West Shoreline Correctional Facility
- Interactive map of West Shoreline Correctional Facility
- Location: Muskegon Heights, Michigan; 43°12′34″N 86°10′51″W﻿ / ﻿43.2095104°N 86.180963°W;
- Status: Closed
- Security class: Secure Level I
- Opened: 1987
- Managed by: Michigan Department of Corrections
- Warden: Acting Warden Shane Jackson
- Website: Official website

= West Shoreline Correctional Facility =

Former prison in Michigan, United States

West Shoreline Correctional Facility (MTF) was a Michigan prison, located in Muskegon Heights, for adult male prisoners. It permanently closed on March 24, 2018, and has since been torn down.

==Facility==
West Shoreline Correctional Facility was opened in 1987 as a temporary prison. It was one of three facilities for male prisoners in Muskegon and shared operations with Earnest C. Brooks Correctional Facility and Muskegon Correctional Facility. Until the early 2000s, it was known as Muskegon Temporary Facility. The facility had eight housing units, each with 120 beds, used for Michigan Department of Corrections male prisoners 18 years of age and older. Onsite facilities provided for foodservice, health care, facility maintenance, storage, prison administration, and mail room services.

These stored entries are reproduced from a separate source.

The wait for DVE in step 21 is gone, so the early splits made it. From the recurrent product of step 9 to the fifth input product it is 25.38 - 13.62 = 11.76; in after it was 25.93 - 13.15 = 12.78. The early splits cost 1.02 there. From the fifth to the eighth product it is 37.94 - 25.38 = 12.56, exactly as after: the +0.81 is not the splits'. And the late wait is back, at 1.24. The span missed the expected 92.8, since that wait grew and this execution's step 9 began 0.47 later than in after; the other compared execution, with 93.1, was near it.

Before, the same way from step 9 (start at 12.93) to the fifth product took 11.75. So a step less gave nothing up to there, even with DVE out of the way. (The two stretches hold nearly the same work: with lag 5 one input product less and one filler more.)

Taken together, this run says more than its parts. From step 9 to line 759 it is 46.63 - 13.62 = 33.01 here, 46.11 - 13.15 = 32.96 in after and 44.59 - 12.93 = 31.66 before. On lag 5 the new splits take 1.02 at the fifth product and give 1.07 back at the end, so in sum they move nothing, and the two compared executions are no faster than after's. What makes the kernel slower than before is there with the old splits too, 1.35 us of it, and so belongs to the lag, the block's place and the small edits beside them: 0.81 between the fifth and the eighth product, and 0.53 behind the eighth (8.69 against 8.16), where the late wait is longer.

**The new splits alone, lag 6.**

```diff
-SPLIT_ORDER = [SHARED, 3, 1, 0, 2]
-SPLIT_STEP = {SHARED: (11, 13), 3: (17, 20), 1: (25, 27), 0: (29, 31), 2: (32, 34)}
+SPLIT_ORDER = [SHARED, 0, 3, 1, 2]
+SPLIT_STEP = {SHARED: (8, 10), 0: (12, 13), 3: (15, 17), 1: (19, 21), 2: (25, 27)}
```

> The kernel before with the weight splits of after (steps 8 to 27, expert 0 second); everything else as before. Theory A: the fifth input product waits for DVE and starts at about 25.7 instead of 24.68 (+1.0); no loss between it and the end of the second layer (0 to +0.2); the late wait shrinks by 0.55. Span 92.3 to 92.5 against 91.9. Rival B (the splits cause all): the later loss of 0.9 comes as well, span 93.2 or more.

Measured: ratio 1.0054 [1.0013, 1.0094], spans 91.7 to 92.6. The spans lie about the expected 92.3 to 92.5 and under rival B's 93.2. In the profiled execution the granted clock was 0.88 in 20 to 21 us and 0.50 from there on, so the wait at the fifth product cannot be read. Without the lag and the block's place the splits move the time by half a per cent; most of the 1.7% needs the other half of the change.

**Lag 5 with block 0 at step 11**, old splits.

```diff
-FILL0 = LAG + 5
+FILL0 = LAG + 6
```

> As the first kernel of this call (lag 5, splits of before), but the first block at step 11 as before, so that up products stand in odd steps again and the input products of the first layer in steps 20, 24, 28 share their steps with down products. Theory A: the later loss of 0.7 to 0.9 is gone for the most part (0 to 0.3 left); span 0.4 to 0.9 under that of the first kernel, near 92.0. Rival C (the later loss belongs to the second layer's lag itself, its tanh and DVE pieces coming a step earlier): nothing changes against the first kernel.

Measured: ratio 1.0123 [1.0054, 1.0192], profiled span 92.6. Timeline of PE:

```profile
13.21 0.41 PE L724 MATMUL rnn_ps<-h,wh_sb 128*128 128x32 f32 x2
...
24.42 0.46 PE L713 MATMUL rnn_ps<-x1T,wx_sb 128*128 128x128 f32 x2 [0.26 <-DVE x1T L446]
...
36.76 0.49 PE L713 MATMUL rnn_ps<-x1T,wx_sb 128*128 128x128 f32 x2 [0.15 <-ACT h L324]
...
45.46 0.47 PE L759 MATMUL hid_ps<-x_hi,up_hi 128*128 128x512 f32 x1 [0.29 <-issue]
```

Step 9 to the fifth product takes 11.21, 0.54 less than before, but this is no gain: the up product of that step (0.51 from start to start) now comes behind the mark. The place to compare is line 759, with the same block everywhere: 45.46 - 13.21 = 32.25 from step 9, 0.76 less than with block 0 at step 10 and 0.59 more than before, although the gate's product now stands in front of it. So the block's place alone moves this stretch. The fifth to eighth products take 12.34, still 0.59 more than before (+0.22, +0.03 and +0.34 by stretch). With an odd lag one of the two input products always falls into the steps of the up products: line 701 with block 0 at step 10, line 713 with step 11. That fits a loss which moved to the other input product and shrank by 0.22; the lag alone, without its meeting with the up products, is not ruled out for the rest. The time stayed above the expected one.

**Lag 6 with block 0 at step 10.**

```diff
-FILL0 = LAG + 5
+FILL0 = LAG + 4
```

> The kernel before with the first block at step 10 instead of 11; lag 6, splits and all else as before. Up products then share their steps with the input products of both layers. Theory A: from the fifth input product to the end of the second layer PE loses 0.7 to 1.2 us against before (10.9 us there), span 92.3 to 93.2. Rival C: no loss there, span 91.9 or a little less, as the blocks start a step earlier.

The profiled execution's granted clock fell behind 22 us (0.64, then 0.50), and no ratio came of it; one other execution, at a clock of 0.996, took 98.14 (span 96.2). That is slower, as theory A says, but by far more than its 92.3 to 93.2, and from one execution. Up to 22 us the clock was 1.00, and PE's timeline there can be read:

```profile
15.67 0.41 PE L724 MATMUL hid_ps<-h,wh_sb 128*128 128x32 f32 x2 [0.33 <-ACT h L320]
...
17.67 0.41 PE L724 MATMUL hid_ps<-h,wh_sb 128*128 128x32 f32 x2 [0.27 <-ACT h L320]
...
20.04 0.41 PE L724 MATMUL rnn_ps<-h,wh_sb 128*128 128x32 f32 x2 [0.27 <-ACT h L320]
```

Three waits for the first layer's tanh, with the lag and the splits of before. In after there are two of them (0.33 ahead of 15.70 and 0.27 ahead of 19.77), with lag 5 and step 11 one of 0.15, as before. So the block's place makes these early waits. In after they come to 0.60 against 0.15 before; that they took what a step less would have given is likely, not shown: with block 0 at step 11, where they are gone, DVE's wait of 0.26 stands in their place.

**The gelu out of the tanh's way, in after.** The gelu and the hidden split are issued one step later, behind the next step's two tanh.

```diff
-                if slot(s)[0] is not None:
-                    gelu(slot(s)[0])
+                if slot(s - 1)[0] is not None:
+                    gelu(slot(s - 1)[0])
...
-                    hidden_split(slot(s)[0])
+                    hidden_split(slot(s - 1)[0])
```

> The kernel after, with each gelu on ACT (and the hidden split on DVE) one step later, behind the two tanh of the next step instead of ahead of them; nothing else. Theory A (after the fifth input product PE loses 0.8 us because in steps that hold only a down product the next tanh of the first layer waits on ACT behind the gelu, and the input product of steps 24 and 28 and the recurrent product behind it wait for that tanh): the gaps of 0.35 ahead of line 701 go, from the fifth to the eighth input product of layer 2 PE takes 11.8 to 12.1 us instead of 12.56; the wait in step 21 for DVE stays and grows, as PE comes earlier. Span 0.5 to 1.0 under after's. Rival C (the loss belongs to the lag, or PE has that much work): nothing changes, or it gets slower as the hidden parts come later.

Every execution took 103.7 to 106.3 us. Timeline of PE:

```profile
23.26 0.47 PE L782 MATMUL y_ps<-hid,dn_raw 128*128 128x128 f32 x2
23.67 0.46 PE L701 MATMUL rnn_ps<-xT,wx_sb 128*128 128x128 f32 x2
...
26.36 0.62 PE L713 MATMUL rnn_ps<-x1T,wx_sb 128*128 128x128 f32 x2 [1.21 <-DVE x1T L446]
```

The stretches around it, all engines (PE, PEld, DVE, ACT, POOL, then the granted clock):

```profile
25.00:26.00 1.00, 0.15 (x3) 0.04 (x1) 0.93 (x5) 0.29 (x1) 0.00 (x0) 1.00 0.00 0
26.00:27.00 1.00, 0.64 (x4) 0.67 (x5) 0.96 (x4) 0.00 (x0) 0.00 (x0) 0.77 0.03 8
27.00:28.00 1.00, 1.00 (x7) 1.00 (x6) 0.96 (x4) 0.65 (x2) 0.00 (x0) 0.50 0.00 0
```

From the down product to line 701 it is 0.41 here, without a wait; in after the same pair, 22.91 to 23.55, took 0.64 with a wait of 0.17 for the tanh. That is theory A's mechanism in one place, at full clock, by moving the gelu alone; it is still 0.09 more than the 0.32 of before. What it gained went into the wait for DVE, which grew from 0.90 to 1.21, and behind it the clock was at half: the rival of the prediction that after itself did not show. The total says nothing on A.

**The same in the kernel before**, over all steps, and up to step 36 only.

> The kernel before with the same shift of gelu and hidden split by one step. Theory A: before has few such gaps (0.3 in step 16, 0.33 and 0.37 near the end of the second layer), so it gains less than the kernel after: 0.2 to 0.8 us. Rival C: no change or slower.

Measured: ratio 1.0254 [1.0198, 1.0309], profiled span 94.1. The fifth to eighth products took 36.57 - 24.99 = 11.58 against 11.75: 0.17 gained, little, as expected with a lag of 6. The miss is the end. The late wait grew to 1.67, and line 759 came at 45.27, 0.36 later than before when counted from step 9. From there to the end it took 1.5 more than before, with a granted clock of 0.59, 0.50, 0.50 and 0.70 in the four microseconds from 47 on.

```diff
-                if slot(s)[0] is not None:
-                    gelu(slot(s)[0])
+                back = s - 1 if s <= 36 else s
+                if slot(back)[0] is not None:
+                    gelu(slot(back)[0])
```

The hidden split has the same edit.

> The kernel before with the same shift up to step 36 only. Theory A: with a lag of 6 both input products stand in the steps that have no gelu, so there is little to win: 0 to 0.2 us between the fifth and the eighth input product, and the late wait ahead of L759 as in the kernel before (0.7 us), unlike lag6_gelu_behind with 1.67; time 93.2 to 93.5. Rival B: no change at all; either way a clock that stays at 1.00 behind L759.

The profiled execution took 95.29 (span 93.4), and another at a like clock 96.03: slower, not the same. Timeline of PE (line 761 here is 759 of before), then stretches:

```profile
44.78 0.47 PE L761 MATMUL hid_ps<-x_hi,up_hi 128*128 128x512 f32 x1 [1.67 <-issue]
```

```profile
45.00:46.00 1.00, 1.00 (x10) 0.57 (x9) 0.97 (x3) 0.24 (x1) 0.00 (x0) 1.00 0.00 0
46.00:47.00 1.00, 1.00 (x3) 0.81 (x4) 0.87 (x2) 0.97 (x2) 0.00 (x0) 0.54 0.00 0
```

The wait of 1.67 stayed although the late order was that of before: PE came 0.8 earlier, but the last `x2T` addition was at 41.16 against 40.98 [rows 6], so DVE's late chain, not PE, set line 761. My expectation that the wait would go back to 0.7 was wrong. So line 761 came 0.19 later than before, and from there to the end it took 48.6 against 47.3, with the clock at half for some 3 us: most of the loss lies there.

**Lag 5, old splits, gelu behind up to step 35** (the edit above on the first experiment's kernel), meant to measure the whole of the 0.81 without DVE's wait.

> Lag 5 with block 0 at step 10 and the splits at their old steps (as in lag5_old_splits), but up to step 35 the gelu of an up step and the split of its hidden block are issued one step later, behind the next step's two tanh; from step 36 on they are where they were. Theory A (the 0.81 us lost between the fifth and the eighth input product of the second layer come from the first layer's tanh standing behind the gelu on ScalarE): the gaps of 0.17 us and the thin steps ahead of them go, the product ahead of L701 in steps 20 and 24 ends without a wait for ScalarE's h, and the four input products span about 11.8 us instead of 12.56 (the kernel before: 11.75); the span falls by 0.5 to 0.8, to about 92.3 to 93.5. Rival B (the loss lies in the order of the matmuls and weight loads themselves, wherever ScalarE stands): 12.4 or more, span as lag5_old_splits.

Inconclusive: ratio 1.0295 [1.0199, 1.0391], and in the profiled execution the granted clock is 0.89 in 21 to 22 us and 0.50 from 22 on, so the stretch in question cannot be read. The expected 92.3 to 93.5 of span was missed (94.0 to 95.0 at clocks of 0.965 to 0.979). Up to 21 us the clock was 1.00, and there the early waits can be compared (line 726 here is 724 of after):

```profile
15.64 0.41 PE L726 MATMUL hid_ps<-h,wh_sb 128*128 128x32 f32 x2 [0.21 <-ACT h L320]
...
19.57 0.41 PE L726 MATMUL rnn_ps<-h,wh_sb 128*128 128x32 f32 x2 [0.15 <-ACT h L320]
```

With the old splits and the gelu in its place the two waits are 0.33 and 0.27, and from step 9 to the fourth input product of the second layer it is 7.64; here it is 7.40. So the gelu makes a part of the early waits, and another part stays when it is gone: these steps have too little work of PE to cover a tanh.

In 1991, the facility was converted from a Level II facility to a Secure Level I facility.

===Security===
The facility was surrounded by two fences with razor-ribbon wire. Electronic detection systems and patrol vehicles were also utilized to maintain perimeter security.

==Services==
The facility offered libraries, education programs, substance-abuse treatment, sex offender treatment, and religious services. Onsite medical and dental care was supplemented by local hospitals and the Duane L. Waters Hospital in Jackson, Michigan.